_Directions_: Count the lines below that hold "rtau". Give the number without comment.
■ ■ ■ ■ ■
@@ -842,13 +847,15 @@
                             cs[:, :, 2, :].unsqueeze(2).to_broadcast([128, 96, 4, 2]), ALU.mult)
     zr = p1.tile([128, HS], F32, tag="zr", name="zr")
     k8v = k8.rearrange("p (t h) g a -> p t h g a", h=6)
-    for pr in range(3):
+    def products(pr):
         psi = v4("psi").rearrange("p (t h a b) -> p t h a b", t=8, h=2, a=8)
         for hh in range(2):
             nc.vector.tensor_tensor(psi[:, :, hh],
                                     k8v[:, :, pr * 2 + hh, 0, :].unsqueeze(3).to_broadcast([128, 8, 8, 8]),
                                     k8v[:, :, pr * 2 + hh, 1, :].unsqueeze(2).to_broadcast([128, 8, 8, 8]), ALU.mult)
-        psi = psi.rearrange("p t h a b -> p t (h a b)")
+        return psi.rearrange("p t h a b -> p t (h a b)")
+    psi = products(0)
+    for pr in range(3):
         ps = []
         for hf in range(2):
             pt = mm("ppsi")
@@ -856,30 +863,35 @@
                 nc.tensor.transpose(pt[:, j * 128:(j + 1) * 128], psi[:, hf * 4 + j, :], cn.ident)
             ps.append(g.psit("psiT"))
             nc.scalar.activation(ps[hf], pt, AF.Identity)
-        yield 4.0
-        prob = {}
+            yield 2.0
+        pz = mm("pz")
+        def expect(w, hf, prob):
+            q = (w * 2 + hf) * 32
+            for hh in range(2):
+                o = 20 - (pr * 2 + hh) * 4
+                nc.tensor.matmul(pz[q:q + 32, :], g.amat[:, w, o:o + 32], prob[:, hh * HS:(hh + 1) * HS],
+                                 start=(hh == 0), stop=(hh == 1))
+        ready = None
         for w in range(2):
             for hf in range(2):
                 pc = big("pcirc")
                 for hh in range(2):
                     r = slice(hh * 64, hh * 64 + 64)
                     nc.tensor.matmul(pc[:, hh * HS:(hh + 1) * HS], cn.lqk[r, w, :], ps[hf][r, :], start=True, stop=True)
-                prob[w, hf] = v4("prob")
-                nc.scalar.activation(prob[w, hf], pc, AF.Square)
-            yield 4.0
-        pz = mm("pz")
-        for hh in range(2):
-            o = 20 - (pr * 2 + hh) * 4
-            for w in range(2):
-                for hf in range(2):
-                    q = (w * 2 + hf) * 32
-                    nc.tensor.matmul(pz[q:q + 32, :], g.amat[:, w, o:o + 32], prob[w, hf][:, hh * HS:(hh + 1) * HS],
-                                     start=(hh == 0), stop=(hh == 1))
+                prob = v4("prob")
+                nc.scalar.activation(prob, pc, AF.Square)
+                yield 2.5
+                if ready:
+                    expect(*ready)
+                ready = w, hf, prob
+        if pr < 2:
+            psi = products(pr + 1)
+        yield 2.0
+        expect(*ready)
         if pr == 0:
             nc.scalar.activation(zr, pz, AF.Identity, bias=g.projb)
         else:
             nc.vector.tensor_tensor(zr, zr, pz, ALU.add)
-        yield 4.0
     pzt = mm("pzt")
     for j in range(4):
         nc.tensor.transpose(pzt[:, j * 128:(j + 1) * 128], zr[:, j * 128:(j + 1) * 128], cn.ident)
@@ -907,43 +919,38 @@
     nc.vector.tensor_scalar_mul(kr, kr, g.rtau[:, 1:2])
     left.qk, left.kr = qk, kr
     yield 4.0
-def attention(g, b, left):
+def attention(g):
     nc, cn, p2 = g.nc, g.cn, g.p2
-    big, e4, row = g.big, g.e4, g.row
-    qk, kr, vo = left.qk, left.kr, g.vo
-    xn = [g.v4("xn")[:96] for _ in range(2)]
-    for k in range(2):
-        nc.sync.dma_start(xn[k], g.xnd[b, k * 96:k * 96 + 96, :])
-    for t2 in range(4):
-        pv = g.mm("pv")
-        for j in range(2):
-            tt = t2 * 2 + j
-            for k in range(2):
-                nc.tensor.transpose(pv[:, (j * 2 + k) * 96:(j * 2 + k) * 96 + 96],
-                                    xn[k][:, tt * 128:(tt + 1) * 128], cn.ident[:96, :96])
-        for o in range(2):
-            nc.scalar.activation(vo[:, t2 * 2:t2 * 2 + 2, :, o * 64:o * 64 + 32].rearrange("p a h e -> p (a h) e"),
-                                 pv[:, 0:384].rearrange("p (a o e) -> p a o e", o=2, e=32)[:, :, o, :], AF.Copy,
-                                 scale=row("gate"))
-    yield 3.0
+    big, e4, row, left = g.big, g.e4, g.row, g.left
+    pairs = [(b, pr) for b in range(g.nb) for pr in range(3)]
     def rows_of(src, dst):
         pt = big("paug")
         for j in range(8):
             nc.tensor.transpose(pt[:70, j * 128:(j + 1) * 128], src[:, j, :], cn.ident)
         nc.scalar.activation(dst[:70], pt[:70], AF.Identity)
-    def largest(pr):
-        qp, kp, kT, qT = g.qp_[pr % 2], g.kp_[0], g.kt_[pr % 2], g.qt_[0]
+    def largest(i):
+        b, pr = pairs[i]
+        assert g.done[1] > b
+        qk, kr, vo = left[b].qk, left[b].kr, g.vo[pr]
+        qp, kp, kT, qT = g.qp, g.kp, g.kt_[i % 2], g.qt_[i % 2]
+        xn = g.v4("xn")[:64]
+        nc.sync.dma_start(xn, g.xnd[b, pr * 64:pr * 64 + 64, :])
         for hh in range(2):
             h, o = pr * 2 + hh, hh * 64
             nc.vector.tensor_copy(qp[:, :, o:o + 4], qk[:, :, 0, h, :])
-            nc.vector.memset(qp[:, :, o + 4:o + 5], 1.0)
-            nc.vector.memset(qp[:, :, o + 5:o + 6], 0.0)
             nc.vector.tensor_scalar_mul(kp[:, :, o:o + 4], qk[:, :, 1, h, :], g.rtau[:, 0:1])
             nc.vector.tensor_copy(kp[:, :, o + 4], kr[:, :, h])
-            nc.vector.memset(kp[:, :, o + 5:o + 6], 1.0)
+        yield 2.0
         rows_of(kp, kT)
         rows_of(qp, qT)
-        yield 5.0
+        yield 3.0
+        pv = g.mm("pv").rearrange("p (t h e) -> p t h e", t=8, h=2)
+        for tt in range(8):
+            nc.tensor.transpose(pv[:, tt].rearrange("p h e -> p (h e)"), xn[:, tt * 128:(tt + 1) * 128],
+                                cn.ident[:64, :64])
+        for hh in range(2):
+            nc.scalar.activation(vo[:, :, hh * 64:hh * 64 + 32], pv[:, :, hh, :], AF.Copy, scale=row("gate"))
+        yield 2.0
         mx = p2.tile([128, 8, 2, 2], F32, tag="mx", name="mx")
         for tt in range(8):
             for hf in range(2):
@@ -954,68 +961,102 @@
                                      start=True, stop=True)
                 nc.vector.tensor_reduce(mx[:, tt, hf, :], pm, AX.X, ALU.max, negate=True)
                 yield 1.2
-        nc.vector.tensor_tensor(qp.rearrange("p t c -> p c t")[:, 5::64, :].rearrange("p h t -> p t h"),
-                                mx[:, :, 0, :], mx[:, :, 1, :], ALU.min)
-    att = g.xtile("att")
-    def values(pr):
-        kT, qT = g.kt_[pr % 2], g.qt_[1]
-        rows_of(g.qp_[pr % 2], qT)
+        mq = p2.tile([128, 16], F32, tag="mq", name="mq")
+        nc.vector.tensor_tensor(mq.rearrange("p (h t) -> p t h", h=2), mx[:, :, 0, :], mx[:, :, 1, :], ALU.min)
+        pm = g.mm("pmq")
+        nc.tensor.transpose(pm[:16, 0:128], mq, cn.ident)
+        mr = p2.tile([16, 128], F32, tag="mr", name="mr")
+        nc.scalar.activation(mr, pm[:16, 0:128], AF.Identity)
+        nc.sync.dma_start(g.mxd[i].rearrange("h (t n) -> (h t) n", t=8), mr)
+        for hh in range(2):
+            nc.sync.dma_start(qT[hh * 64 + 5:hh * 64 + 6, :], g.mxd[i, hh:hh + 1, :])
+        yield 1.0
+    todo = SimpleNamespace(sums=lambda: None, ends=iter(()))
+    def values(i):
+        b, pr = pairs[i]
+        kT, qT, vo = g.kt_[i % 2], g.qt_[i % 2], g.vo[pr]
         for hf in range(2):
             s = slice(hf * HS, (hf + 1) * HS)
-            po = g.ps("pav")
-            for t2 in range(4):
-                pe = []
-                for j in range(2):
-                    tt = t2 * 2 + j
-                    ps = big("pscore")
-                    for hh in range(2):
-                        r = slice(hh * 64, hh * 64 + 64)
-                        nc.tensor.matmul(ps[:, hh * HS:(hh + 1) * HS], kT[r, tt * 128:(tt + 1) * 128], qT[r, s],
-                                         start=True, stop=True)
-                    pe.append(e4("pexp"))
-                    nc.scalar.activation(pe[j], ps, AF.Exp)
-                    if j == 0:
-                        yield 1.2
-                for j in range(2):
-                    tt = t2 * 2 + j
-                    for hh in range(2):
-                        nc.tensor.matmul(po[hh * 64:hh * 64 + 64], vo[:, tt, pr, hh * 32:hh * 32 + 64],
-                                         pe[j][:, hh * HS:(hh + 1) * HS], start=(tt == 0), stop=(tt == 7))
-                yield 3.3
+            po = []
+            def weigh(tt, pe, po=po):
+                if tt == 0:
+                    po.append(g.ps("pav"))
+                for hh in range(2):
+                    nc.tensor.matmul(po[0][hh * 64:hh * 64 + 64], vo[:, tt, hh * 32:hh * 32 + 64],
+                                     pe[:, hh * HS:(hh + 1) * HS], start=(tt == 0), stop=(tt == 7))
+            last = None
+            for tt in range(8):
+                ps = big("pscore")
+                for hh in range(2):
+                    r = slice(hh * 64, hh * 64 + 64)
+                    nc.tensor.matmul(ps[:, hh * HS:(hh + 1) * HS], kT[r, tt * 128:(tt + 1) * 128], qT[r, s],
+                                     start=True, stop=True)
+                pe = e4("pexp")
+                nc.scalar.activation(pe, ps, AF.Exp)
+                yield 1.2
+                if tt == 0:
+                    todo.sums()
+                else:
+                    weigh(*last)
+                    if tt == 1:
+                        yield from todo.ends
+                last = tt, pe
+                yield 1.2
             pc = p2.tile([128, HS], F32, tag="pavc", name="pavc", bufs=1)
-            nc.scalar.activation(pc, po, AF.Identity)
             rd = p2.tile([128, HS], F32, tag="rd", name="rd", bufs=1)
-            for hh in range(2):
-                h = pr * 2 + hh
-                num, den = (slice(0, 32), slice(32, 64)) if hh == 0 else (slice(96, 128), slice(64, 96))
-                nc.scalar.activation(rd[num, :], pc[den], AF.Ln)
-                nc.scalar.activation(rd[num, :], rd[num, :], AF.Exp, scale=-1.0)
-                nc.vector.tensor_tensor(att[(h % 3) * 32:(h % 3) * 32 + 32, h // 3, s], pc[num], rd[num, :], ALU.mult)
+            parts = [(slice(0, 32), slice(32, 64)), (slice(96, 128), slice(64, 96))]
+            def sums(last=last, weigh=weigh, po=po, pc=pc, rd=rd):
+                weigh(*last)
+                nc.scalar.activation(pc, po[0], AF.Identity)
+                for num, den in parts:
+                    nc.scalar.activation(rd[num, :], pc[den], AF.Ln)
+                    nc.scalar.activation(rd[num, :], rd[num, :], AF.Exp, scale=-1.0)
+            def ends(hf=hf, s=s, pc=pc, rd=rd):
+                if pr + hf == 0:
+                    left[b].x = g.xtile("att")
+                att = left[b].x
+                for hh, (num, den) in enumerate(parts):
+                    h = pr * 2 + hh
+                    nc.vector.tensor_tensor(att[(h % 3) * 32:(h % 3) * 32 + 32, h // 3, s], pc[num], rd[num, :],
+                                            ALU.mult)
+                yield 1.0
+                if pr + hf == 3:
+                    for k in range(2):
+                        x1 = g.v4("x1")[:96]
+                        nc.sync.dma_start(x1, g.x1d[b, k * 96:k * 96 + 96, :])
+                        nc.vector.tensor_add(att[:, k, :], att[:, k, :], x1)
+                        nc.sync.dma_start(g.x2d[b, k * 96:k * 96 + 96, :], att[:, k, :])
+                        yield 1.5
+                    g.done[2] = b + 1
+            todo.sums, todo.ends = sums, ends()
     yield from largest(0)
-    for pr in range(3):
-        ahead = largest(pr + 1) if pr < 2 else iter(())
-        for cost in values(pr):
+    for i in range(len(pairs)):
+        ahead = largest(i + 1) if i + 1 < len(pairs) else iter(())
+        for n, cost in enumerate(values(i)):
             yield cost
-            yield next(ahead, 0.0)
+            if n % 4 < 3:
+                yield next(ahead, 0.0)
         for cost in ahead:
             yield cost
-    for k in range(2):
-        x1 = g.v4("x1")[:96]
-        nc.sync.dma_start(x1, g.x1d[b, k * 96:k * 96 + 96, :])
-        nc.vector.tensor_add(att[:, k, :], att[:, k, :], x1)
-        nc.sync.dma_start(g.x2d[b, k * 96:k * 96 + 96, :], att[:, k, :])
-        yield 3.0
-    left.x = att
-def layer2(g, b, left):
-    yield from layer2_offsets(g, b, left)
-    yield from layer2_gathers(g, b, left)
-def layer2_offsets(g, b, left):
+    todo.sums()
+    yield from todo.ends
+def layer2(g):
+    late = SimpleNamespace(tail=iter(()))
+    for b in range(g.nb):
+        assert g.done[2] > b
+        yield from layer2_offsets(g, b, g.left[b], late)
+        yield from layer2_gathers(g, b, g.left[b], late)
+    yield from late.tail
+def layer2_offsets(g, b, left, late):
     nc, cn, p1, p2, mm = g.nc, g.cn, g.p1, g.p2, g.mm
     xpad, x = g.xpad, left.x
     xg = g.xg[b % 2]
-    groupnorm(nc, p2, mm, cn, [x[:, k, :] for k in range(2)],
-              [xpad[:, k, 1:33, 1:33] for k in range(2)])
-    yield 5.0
■ ■ ■ ■ ■
_Task answer_: 2